Location: Saint Paul, MN USA / BSD, CentOS, Debian, OS X, Solaris
Thanks Given: 260
Thanked 420 Times in 361 Posts
My favorite quote in this area is:
... premature optimization is the root of all evil." (Knuth, Donald. Structured Programming with go to Statements, ACM Journal Computing Surveys, Vol 6, No. 4, Dec. 1974. p.268.)
-- wikipedia article, see below
I have been fortunate enough to work on Big iron for much of my professional life:
Control Data (CDC): 160, 1604, 6600 and follow-ons; 203, 205, ETA-10
Cray Research (CRI): CRAY- 1, CRAY-2, CRAY X-MP
IBM: 3090 (AIX)
Thinking Machines (TMC): CM-2 (& 200), CM-5
You may have done your homework on performance issues, but if not, I suggest you look at -- a quick-and-dirty-off-the-top-of-my-head-list:
A Google search on faster program, optimized code, techniques and similar phrases
An older book that you might be able to find used is:
Title: High Performance Computing
Subtitle: RISC Architectures, Optimization & Benchmarks
Author: Charles Severance, Kevin Dowd
Date: July 2, 1998
Categories: high performance, optimization, programming, software design
Comments: 5 stars (4 reviews, Amazon, 2007.12)
Comments: ( I have 1st edition, 1993 )
Most of the suggestions listed above by posters are appropriate at some time in the optimization process. I have a few principles that I advise folks to think about:
-1: Does this program / process / code absolutely, positively need to be faster?
0) Make it run right before you make it faster
1) Spend most of your personal time finding the best algorithm. There is a story in Programming Pearls, J Bentley, about the comparison between an algorithm implemented in compiled Fortran on a Cray-1 versus a better algorithm in interpreted Basic on a Radio Shack TRS-80. As you might guess, the Cray-1 crushed the TRS-80 -- at least at a small problem size. As the size went up, the TRS-80 eventually overcame the mighty Cray-1, and for the largest size listed, the Cray would have taken 95 years, the TRS-80 5.4 hours.

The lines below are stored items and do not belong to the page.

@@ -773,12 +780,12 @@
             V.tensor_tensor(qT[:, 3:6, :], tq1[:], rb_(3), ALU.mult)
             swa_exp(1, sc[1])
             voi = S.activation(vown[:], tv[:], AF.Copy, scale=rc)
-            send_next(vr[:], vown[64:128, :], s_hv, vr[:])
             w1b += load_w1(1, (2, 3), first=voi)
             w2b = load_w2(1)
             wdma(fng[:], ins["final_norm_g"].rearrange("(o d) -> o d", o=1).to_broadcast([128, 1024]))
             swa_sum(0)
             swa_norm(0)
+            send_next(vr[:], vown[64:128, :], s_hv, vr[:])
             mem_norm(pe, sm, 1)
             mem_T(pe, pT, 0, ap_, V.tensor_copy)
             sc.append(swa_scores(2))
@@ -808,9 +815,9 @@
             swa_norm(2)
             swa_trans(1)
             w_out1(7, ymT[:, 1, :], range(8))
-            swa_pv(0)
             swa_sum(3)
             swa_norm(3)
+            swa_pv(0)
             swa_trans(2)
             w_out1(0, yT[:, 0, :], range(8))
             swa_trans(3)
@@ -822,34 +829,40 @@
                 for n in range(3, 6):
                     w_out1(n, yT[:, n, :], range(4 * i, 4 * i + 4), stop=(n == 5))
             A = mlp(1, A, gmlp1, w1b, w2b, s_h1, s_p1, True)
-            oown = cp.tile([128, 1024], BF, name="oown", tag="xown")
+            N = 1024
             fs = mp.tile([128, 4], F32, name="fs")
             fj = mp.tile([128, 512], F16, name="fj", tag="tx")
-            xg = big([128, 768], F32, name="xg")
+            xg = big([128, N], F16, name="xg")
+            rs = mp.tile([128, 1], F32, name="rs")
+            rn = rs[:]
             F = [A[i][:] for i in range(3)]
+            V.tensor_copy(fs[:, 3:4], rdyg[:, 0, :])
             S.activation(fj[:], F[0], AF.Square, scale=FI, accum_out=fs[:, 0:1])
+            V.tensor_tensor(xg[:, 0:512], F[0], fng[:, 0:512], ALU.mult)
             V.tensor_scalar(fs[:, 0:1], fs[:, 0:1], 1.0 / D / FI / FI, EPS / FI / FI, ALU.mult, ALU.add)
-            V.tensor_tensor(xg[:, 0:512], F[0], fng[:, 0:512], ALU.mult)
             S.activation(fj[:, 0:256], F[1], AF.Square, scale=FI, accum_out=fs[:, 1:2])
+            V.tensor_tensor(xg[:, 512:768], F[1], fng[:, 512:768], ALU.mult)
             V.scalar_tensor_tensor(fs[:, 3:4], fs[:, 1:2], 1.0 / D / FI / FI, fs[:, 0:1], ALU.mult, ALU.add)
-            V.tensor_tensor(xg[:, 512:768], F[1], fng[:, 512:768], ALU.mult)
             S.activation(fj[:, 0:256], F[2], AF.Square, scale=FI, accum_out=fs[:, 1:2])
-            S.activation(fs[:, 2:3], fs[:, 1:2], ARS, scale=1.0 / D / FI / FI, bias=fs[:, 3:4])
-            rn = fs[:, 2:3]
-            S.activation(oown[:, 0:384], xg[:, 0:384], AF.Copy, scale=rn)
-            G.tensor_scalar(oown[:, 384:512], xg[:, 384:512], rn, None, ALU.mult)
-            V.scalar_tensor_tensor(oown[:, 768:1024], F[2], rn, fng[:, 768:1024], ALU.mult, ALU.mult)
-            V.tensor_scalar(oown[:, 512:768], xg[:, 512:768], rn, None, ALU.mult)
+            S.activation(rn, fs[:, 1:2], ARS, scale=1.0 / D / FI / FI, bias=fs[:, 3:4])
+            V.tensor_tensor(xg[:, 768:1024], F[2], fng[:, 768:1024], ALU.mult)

Another story about algorithms has to do with advances in hardware. There are many algorithms that have been discarded because they were too slow -- at least on scalar machines. When parallel processing became a reality, some of those really inefficient algorithms turned out to be spectacularly useful on parallel boxes. The CM-2 (200) above had 32,000 processors, but they were bit-slice computers. Most people used the mode where they ganged them by 32s to get a 1,000 processor box -- quite respectable for that time in computing history. If you used the right algorithm applied to right problem, that machine really cranked out results. (That was a "half-gallon" machine, the "one gallon" had 64K processors.)
2) Profile / instrument your code; obtain measurements to see where it is spending its time, then spend your precious time in those areas. A few years back, I did the opposite of what I had usually done. A client asked me to take a code that previously ran on a Cray and port it to run on a PC. It was far too complex a code to consider an algorithm change (although I suggested that their domain experts look at that). I profiled it and saw that it spent a lot of time doing IO. The best approach at that point was to allocate as much memory as feasible to a RAMdisk. That affected the models that I was using by decreasing the real time by 30% (we might have expected more, but this was all done with filesystem drivers, so that code did not need to be modified). If there was more to be done, a RAID-0 across several disks would have been next.
If you have some money, perhaps all you need is more memory, or a box that has two or more CPUs, an account at a computing service bureau, etc. However, I suggest that you take a step back and consider all your options and possibilities, to avoid the premature optimization trap.